Man holding a British Vertex watch

Modern riffs on the Dirty Dozen style that made it famous, alongside more contemporary diving watches. The option of manual wind is a clever nod to the brand’s past.

Model to buy

It has to be the M100A, a tribute to the watch Vertex made for the British military. The updated M100AC is also well worth a look.

Bremont

When people talk about British watchmaking today, Bremont’s name is top of the list. Founded by Nick and Giles English in 2002, it has done more than any other brand to try and bring watch manufacturing, at scale, back to the UK.

How British are Bremont watches?

Bremont's British watchmaking HQ, The Wing

More every day. Since Bremont established The Wing in 2021, its HQ and manufacturing facility in Henley-upon-Thames, it has been able to bring more and more of its processes in-house. The supply chain issues caused by the pandemic and Brexit, and the fact that, as the brothers have admited, they are not at the top of Switzerland’s supply lists, has necessitated speeding up this process.
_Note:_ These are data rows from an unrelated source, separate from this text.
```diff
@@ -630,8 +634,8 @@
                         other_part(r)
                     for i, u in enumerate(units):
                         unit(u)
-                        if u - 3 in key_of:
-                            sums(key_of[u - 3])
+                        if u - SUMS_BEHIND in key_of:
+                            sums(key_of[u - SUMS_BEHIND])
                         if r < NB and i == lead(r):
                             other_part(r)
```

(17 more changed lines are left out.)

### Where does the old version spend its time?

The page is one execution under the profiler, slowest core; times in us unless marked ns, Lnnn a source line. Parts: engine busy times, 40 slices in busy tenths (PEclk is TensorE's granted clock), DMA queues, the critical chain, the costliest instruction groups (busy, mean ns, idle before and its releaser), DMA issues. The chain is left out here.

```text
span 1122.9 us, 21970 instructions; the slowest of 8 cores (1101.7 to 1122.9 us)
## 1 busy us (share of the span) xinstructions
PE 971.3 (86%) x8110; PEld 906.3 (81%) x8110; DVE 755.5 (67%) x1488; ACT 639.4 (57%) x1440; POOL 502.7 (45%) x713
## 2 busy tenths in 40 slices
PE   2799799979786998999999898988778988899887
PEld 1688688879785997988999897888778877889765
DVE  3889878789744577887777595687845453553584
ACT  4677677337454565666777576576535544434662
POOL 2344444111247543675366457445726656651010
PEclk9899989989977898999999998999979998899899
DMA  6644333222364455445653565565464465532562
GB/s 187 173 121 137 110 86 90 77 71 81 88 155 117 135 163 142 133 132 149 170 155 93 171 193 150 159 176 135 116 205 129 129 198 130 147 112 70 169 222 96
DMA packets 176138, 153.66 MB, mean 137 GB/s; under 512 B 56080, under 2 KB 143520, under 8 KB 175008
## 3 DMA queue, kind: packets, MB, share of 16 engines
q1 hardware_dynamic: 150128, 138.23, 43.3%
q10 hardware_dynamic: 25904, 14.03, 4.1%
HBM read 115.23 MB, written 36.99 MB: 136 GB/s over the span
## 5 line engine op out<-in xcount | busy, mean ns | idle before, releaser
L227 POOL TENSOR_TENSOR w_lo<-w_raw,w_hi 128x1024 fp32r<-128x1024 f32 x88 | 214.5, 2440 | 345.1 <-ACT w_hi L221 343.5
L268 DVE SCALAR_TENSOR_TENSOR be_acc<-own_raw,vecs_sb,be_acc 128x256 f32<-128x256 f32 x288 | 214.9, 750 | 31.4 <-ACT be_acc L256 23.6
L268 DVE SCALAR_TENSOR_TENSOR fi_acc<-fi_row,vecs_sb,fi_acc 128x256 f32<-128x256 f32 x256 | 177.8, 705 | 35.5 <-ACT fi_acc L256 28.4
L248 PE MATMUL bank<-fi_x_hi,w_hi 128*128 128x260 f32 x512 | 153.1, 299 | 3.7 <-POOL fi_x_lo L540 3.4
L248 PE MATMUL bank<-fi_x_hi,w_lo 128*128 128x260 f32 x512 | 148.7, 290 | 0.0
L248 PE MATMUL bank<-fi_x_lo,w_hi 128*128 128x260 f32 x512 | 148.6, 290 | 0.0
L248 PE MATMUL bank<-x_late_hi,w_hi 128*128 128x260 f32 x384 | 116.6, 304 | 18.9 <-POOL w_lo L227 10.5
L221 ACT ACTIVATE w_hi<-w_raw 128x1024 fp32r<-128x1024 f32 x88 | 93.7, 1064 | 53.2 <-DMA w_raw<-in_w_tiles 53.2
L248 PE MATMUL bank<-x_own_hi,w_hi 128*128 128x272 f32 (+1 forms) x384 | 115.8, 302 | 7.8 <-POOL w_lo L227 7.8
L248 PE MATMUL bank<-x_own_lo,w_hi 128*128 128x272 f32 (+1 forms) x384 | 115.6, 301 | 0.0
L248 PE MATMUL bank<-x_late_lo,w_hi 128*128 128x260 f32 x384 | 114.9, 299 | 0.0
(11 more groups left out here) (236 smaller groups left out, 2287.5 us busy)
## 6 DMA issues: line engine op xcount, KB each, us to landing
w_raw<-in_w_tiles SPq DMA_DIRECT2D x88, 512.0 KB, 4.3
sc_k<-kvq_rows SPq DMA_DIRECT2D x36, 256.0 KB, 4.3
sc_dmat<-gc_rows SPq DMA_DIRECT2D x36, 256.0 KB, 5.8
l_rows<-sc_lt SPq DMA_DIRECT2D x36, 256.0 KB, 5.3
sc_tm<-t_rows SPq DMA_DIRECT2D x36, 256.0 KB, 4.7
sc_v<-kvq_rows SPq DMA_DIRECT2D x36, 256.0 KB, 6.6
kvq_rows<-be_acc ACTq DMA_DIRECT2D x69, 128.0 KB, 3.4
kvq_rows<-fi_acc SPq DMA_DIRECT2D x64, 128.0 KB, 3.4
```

It now manufactures and sub-assembles its own automatic and balance bridges and mainplates, and also machines the base components and assembles its new ENG300 movement at the Henley facility – a movement, which, by sheer bulk of metal, is 80% machined in house and 100% assembled.

Bremont prides itself on testing the movement, with rotor and complications fitted at The Wing, to its own H1 Timing Standard, which has criteria comparable to the standard chronometer test.

Style of watch

Two Bremont aviator flight watches in front of a propeller plane

Given the brothers’ love of planes, an aura of aviation pervades Bremont’s design language. It is also known for its trademarked three-layered case construction – the Trip Tick – with the middle layer milled separately from the case bezel and often in a different material, such as aluminium or titanium in the Martin Baker designs, or precious metals for its limited editions.

That said, Bremont has recently dipped a toe into the 1970s integrated steel market, which shakes things up a little.

Model to buy

The quintessential Bremont is the Solo. It has the Trip-Tick case, the classic aviation design cues and is just pared-back perfection.